The spam dataset originates from a collection of email messages. The features recorded for each message are shown in the table below:
| Feature | Description |
|---|---|
| cap_ave | Average length of consecutive capital letters |
| remove | Percentage occurrence of the word “remove” (1: percentage = 0%, 2: percentage > 0%) |
| 000 | Percentage occurrence of the number “000” (1: percentage ≤ 0.3%, 2: percentage > 0.3%) |
| money | Percentage occurrence of the word “money” (1: percentage ≤ 0.1%, 2: percentage > 0.1%) |
| free | Percentage occurrence of the word “free” (1: percentage ≤ 0.2%, 2: percentage > 0.2%) |
| our | Percentage occurrence of the word “our” (1: percentage ≤ 0.1%, 2: percentage > 0.1%) |
| char_$ | Percentage occurrence of the symbol “$” (1: percentage ≤ 0.1%, 2: percentage > 0.1%) |
| char_! | Percentage occurrence of the symbol “!” (1: percentage ≤ 0.1%, 2: 0.1% < percentage ≤ 0.4%, 3: percentage > 0.4%) |
| class | Message category (email, spam) |
Objective: Develop a mechanism to classify messages as either “email” or “spam”.
You are required to implement a comparative study of different classification algorithms. Specifically, you need to apply and compare the following algorithms:
- Decision Trees (C4.5 - J48)
- k-Nearest Neighbors (kNN - IBk)
- Naive Bayes
- Random Forest
You may perform any preprocessing you consider useful (e.g., oversampling - SMOTE, attribute selection). You can use any validation method (cross-validation, train-test split). Important: if you perform oversampling, the test set must not contain synthetic instances.
The Student Performance dataset includes students’ grades in various subjects. The objective is to analyze this dataset using clustering algorithms. Specifically, you should apply:
- k-means clustering combined with the elbow method to determine the appropriate number of clusters.
- Hierarchical clustering (agglomerative) and present a dendrogram. Based on the dendrogram, choose the appropriate number of clusters.
- DBSCAN clustering. Choose suitable parameter values based on the k-distance graph.

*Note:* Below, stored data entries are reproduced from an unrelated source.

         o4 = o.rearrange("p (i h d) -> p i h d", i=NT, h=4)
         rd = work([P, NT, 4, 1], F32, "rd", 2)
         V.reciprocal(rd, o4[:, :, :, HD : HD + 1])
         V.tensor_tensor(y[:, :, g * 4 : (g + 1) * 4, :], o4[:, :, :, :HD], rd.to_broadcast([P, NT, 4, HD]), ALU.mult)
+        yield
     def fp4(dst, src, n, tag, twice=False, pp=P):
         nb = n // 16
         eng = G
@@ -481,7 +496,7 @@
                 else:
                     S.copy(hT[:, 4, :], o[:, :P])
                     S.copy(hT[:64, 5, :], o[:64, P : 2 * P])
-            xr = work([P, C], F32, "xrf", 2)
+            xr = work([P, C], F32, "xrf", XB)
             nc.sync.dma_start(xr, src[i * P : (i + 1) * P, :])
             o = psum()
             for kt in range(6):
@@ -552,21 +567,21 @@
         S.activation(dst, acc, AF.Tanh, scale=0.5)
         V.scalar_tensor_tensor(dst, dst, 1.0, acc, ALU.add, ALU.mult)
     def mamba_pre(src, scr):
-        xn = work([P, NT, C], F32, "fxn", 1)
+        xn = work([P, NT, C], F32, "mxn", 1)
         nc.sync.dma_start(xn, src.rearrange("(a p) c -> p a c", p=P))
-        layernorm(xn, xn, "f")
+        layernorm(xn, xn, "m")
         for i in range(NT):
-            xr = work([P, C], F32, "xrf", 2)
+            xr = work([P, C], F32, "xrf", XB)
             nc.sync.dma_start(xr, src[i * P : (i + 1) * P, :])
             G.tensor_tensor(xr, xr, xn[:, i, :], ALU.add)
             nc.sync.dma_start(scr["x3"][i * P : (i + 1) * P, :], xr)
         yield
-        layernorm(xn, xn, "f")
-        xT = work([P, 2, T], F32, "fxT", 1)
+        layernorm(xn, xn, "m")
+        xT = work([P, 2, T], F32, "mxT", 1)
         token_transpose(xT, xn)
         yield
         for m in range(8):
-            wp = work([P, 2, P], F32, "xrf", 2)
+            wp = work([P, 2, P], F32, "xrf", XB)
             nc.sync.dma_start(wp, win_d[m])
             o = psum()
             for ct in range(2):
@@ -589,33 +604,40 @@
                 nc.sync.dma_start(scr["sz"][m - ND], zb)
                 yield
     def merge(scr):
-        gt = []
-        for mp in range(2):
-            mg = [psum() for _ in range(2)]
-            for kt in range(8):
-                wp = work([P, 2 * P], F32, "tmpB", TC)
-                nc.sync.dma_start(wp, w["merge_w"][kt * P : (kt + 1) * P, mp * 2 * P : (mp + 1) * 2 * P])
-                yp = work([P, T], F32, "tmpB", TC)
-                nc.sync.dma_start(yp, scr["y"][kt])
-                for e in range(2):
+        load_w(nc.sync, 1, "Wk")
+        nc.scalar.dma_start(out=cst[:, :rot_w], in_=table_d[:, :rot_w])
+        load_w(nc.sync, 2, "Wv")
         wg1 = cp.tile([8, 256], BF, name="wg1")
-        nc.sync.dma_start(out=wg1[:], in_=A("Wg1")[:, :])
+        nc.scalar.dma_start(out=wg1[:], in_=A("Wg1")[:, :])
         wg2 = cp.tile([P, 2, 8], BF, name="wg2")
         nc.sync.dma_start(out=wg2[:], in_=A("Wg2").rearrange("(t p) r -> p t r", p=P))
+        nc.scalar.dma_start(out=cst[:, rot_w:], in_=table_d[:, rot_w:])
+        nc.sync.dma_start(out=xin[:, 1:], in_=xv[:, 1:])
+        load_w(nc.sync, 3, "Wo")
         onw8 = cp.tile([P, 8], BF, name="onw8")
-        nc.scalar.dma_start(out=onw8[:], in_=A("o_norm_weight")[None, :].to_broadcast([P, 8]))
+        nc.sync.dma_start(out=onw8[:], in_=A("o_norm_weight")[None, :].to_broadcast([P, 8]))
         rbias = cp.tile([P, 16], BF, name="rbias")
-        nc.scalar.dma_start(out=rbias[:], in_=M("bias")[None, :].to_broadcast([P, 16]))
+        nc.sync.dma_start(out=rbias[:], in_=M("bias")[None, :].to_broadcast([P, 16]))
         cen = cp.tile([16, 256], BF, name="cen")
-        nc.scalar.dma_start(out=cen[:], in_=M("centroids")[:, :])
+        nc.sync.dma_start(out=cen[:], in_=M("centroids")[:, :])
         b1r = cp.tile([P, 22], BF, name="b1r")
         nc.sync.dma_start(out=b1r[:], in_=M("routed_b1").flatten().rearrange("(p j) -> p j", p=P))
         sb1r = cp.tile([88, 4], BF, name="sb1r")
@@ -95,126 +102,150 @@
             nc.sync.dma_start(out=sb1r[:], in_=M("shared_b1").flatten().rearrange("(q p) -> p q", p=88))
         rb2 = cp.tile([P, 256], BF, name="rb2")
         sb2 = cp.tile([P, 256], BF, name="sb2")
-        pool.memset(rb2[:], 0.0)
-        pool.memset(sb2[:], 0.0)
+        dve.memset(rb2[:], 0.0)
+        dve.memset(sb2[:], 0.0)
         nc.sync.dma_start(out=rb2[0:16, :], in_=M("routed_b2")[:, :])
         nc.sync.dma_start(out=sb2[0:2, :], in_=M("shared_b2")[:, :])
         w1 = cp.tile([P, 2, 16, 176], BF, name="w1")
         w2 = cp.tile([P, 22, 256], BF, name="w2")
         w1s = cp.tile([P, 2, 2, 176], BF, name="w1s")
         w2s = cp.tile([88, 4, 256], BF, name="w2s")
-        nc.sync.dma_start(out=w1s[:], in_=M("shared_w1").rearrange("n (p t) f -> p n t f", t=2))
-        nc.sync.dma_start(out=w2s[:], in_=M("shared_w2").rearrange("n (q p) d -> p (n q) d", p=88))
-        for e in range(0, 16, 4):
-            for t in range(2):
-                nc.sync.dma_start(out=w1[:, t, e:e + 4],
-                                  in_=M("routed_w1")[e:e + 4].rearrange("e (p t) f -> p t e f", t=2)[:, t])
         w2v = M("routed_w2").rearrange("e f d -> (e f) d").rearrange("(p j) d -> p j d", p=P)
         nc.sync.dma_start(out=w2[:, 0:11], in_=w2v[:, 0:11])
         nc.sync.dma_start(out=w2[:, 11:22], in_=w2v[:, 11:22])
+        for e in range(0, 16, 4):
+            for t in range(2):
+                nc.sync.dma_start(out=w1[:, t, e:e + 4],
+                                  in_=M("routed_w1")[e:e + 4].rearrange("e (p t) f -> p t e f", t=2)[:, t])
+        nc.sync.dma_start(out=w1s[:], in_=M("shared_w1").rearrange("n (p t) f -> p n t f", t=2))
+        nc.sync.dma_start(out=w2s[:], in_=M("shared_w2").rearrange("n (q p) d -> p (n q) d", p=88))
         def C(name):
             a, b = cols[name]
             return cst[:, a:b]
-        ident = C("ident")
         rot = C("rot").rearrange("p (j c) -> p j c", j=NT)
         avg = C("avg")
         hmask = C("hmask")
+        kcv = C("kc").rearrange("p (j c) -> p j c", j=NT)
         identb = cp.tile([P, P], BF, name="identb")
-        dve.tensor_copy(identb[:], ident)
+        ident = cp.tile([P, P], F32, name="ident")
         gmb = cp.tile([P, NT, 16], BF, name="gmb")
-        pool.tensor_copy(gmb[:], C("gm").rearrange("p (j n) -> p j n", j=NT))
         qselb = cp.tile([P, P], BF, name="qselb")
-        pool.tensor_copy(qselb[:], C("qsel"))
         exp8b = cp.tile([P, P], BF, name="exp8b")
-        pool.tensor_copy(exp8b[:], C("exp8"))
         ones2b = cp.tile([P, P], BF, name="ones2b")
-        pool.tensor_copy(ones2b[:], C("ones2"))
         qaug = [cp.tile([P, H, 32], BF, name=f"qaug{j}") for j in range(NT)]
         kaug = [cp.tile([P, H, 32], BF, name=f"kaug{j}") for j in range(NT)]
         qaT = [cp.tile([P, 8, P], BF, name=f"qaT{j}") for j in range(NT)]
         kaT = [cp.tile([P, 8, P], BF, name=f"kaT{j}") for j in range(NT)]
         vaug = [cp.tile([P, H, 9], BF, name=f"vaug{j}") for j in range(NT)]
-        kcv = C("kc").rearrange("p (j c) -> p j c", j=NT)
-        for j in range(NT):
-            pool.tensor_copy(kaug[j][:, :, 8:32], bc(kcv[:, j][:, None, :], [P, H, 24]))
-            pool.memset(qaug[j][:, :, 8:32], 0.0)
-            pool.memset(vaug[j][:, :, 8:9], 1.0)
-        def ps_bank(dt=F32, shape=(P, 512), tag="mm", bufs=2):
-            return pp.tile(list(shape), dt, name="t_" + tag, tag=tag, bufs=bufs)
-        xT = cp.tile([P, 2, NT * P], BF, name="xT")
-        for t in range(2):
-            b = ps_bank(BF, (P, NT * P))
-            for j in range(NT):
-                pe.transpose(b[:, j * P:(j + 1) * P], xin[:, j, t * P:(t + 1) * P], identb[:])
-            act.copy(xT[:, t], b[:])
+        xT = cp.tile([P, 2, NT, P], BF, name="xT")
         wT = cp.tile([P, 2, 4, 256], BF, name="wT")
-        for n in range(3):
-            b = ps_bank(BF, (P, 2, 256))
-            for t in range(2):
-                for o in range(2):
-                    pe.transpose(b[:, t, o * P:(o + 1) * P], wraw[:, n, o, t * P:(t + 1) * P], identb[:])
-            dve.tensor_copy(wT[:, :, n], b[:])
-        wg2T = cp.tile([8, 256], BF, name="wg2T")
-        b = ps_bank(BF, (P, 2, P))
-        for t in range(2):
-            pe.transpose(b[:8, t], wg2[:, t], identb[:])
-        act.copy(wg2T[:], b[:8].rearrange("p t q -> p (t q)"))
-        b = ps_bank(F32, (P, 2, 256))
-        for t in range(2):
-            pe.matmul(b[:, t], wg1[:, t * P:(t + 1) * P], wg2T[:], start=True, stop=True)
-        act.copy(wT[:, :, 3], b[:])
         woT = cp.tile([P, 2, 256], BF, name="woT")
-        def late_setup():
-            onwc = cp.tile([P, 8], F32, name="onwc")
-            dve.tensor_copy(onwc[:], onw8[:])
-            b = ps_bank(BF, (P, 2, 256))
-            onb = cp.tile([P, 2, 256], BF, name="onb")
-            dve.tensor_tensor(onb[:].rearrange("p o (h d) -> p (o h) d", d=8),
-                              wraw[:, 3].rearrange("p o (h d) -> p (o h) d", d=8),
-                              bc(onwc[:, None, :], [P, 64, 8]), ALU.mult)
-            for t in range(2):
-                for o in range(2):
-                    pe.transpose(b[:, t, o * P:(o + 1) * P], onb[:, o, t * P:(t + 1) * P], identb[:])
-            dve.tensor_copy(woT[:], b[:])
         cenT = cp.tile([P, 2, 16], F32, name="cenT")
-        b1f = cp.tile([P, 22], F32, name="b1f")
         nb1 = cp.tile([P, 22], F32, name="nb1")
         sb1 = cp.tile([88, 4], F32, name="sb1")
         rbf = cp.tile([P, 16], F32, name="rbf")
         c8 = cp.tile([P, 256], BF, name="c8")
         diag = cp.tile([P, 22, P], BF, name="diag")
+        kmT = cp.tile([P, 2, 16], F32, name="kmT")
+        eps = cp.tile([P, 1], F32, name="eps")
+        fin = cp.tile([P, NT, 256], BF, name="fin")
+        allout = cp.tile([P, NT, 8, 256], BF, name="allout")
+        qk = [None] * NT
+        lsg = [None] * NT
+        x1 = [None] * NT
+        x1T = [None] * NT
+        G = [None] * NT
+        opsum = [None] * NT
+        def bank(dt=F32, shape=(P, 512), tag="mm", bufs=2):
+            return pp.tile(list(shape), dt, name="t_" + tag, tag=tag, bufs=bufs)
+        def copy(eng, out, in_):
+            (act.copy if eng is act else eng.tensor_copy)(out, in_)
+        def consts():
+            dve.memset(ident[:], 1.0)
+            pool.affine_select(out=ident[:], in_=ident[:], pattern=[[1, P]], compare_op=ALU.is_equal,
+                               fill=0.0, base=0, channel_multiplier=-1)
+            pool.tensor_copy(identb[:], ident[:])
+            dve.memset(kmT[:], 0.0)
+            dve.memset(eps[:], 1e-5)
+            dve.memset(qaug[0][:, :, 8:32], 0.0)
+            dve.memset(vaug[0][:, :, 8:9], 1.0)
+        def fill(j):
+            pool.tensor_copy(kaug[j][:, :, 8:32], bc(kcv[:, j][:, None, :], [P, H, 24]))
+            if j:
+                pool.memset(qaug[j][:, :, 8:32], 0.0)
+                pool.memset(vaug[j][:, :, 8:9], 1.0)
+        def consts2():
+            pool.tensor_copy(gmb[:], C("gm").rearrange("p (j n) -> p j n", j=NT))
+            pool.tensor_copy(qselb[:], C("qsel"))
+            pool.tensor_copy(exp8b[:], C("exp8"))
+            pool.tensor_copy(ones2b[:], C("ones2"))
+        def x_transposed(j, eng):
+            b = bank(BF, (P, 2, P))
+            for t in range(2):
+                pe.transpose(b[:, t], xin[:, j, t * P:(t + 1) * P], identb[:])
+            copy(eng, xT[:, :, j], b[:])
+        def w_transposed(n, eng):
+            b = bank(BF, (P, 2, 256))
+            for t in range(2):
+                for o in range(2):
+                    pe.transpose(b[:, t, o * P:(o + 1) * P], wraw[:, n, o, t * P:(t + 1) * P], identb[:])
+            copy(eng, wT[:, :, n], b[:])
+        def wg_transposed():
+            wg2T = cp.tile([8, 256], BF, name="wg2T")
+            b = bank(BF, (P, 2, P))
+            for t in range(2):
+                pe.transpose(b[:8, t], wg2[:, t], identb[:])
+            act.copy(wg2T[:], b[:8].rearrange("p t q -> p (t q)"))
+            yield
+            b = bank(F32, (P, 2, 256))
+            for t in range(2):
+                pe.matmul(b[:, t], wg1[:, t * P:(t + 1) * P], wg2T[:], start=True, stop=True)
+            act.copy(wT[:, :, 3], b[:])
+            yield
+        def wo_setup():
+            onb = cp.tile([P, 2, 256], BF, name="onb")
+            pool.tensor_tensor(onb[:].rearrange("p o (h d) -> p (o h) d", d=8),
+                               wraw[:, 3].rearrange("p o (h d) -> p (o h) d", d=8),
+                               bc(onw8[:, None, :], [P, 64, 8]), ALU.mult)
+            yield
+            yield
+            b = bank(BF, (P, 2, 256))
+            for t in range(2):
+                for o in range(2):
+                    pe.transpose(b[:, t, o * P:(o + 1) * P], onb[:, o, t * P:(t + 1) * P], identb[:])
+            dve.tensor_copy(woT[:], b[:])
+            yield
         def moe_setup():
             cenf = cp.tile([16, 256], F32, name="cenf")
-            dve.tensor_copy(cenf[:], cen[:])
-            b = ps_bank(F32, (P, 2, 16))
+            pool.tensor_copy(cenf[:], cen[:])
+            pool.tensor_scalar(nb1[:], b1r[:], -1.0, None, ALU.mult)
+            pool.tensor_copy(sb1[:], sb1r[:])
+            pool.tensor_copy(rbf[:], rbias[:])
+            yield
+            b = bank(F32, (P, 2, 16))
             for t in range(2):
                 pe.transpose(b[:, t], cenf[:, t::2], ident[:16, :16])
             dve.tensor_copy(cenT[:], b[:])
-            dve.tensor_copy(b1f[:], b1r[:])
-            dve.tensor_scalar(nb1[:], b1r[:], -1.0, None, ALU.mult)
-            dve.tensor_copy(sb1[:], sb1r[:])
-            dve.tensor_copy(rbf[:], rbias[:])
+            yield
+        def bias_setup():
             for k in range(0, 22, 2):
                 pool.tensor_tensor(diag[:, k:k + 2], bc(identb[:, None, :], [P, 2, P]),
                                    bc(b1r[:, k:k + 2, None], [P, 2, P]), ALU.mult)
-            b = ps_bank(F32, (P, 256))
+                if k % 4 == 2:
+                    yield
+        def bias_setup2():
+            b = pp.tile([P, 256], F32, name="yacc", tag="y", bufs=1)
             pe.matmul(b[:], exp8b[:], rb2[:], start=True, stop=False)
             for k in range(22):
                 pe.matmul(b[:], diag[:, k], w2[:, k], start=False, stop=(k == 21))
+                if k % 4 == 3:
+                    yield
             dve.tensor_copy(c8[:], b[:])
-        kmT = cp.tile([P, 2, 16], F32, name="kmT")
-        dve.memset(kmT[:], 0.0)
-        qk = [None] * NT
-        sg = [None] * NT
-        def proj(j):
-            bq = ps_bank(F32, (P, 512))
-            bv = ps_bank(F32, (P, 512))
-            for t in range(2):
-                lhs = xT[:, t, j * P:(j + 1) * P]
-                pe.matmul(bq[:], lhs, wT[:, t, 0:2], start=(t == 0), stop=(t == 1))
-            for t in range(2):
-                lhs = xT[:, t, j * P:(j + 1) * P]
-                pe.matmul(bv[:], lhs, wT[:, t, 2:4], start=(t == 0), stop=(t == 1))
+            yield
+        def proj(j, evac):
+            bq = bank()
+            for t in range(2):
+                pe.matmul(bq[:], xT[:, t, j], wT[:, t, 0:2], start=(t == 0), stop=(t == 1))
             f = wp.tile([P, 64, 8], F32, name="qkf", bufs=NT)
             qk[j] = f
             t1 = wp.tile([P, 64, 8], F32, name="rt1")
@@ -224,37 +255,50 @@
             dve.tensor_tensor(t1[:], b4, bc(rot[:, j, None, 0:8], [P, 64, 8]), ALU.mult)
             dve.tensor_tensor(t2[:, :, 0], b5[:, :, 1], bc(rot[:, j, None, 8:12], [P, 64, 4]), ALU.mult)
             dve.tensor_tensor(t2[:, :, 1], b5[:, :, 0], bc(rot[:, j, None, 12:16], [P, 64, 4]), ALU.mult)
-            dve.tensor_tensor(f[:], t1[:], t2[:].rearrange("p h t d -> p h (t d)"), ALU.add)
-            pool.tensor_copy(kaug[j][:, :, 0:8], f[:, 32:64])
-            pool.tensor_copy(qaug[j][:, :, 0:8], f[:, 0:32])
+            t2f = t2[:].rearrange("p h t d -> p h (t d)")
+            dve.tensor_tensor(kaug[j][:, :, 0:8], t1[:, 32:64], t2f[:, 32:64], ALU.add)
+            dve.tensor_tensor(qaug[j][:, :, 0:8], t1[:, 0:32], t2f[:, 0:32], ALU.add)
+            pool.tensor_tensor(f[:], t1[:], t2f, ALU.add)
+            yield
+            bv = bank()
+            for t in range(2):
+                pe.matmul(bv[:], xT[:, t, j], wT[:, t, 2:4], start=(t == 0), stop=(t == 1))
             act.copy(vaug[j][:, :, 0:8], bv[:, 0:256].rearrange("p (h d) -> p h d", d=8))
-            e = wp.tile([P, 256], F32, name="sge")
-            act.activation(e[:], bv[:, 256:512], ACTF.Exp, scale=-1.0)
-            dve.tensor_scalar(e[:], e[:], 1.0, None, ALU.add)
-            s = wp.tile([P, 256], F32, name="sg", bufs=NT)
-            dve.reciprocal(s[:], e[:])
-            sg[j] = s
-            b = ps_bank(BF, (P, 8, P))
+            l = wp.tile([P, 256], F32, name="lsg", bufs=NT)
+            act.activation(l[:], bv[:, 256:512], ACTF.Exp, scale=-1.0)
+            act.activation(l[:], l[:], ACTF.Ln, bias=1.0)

For each case, comment on the parameter choices and the resulting clusters.
Note: Only 3 features are numeric. If you want to use categorical features, you must convert them to numeric values meaningfully.
Apply the Apriori algorithm on the Student Performance dataset to discover association rules. Evaluate the rules based on the Lift measure. Present the rules discovered by the algorithm and comment on at least 10 rules that you find interesting.
Important: Apriori treats all data as categorical. Therefore, you must either ignore numeric features or discretize them.
The datasets are provided in CSV formats. In this GitHub project, they are located in the folder datasets
- A technical report including presentation and commentary/interpretation of results. Screenshots, experimental measurements, parameter values, Python code snippets, or WEKA screenshots should be included.
- The preprocessed datasets.
- Python files.
Notes:
- You may use Python (scikit-learn) or WEKA (Python/scikit-learn is recommended).
- Preprocessing and parameter selection are up to you.
- This is an individual project; no in-class presentation is required.